Question

Electric potential is:
A. A scalar quantity
B. A vector quantity
C. Neither scalar nor vector
D. Sometimes scalar and sometimes vector

Answer 1

Hint: Here, in this question, we will first define the electrostatic potential. Now, to find whether the electrostatic potential is scalar or vector we will use the force formula according to Coulomb’s law. Here, the electrostatic potential will depend on charge and distance.

Complete step by step answer:
An electric potential is defined as the amount of work done to move a charge from the reference point to a specific point without any acceleration in an electric field.
Now, we will calculate the formula of electric potential due to a point charge to know whether the electric potential is scalar or vector.
Now, consider a positive charge $ + q$ in an electric field. Let $P$ be the point that is at a distance $r$ from the charge where the electric potential is to be calculated which is shown below.

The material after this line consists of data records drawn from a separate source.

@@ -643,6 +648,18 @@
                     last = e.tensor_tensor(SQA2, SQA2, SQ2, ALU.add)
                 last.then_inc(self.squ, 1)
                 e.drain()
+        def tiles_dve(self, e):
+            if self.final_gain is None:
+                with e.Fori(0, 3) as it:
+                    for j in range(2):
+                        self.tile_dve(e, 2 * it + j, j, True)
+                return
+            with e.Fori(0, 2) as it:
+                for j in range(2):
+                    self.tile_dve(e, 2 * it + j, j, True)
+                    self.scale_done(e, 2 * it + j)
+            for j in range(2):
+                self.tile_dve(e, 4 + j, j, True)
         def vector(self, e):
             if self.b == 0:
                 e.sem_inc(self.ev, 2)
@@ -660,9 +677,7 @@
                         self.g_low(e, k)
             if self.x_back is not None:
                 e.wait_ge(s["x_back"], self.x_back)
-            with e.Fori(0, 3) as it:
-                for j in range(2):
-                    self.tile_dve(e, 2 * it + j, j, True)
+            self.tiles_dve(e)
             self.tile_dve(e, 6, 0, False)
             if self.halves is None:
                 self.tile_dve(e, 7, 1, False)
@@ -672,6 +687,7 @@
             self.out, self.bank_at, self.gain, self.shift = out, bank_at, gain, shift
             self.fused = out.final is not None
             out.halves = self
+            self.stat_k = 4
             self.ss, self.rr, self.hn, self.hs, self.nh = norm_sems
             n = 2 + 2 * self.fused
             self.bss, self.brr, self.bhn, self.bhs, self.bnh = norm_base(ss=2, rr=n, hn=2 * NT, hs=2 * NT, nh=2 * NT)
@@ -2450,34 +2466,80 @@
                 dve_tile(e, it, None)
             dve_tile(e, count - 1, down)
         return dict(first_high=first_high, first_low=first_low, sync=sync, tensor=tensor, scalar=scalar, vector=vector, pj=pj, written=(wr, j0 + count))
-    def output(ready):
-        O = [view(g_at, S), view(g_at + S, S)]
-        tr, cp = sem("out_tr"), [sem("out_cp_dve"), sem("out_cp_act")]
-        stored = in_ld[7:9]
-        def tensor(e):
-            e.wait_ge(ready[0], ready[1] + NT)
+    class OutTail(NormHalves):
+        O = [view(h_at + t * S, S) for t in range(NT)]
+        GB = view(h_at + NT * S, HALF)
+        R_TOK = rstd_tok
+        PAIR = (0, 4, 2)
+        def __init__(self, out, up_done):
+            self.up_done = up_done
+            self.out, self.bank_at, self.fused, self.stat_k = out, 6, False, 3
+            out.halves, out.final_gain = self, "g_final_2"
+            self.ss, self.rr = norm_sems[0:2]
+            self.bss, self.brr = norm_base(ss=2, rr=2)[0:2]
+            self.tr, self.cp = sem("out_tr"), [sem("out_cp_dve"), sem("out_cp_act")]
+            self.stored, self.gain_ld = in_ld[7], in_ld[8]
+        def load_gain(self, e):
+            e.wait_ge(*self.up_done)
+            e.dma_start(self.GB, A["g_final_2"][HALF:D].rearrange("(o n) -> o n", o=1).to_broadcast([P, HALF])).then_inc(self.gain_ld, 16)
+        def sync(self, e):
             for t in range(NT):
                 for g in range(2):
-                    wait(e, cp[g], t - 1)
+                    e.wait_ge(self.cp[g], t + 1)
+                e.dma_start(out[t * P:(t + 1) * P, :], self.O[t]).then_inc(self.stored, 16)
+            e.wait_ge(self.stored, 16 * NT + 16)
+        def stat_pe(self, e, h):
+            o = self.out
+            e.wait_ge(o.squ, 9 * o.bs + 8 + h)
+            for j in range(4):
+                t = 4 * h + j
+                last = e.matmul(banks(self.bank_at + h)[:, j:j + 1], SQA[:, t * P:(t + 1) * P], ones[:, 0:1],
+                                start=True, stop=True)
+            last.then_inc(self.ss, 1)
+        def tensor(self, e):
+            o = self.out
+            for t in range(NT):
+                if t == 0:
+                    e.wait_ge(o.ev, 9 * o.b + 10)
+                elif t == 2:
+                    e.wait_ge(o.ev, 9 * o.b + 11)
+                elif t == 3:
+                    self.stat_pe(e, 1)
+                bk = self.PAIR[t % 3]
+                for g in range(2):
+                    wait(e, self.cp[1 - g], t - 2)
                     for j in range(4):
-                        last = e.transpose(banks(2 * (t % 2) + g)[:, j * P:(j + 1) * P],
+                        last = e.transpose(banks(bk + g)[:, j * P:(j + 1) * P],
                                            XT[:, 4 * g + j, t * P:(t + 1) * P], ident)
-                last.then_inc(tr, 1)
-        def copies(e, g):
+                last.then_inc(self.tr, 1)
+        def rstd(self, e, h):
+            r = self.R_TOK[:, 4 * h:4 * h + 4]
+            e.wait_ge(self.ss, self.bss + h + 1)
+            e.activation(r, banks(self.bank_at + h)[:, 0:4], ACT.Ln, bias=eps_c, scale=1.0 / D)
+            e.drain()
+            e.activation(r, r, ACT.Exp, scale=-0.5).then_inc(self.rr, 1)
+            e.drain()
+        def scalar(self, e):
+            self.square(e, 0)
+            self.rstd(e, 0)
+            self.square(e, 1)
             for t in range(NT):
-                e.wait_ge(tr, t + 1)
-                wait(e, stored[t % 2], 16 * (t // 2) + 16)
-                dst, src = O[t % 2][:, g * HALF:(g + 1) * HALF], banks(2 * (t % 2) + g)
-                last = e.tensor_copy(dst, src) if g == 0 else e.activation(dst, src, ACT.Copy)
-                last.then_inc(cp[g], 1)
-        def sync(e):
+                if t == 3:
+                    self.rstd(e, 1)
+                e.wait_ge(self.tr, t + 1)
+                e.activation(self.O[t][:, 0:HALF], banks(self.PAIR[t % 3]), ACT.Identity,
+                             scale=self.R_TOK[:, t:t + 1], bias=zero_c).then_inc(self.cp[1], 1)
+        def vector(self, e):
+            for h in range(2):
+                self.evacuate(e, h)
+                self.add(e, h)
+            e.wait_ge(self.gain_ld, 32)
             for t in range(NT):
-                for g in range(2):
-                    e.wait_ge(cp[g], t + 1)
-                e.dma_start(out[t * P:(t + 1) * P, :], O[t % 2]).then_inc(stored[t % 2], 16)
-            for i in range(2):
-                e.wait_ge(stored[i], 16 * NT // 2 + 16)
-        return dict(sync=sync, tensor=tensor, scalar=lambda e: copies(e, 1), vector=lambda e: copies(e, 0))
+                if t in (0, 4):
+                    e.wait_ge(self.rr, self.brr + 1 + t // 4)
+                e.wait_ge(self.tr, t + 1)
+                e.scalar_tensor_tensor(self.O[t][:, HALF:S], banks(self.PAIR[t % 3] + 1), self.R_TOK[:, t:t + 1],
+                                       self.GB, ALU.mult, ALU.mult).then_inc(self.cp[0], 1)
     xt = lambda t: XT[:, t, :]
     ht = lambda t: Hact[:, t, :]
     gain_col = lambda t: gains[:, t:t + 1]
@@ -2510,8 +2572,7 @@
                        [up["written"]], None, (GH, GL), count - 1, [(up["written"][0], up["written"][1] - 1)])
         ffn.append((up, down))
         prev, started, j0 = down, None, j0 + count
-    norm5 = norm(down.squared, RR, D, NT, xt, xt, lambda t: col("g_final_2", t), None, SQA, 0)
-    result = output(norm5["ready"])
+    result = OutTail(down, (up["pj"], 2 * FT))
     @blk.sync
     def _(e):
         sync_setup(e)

Now, the work is done to move the charge from its position to the point $P$, which is as given below
$dW = F.dx$
Now, the total work done can be calculated by integrating the above equation as shown below
$\int {dW} = \int {F.dx} $
$W = \int {F.dx} $
Where $F$ is the force acting on the charge and $dx$ is the infinitesimal small distance.
Now, according to Coulomb’s law, the force is given by
$F = \dfrac{1}{{4\pi {\varepsilon _0}}}\dfrac{q}{{{r^2}}}$
Therefore, the work done will become
$W = \int {\left( {\dfrac{1}{{4\pi {\varepsilon _0}}}\dfrac{q}{{{r^2}}}} \right).dx} $
As we are working against the force acting on the charge, then the force will be positive.
Now, the work done to move a charge at a $dx$ infinitesimal distance, hence, we will calculate the work done by integrating between the limits $r$ to $\infty $ as given below
$W = \int\limits_r^\infty {\left( {\dfrac{1}{{4\pi {\varepsilon _0}}}\dfrac{q}{{{r^2}}}} \right)} .dx$
Now, using the formula, $\int {\dfrac{1}{{{x^n}}} = \dfrac{{{x^{n + 1}}}}{{n + 1}}} $ , we get
$W = - \left( {\dfrac{1}{{4\pi {\varepsilon _0}}}\dfrac{Q}{r}} \right)_r^\infty $
$ \Rightarrow \,W = - \left( {\dfrac{Q}{{4\pi {\varepsilon _0}}}\left( {\dfrac{1}{\infty } - \dfrac{1}{r}} \right)} \right)$
$ \Rightarrow \,W = - \left( { - \dfrac{1}{{4\pi {\varepsilon _0}}}\dfrac{Q}{r}} \right)$
$ \Rightarrow \,W = \dfrac{1}{{4\pi {\varepsilon _0}}}\dfrac{Q}{r}$
Now, the electrostatic potential is taken as work done, hence, the electric potential is given by
$U = \dfrac{1}{{4\pi {\varepsilon _0}}}\dfrac{Q}{r}$
Therefore, we can say that the electrostatic potential is dependent on charge and distance of charge from the point where the electrostatic potential is to be calculated. As the charge and the distance are scalar quantities. Therefore, the electrostatic potential is the scalar quantity.

So, the correct answer is “Option A”.

Note:
We know that both the point charge and unit charge are positive. So, we have to work against the force to move the charge. Therefore, the electric potential will be positive.
Now, if the point charge is negative. Therefore, the work down will be along with the force. Hence, the electrostatic potential will be negative.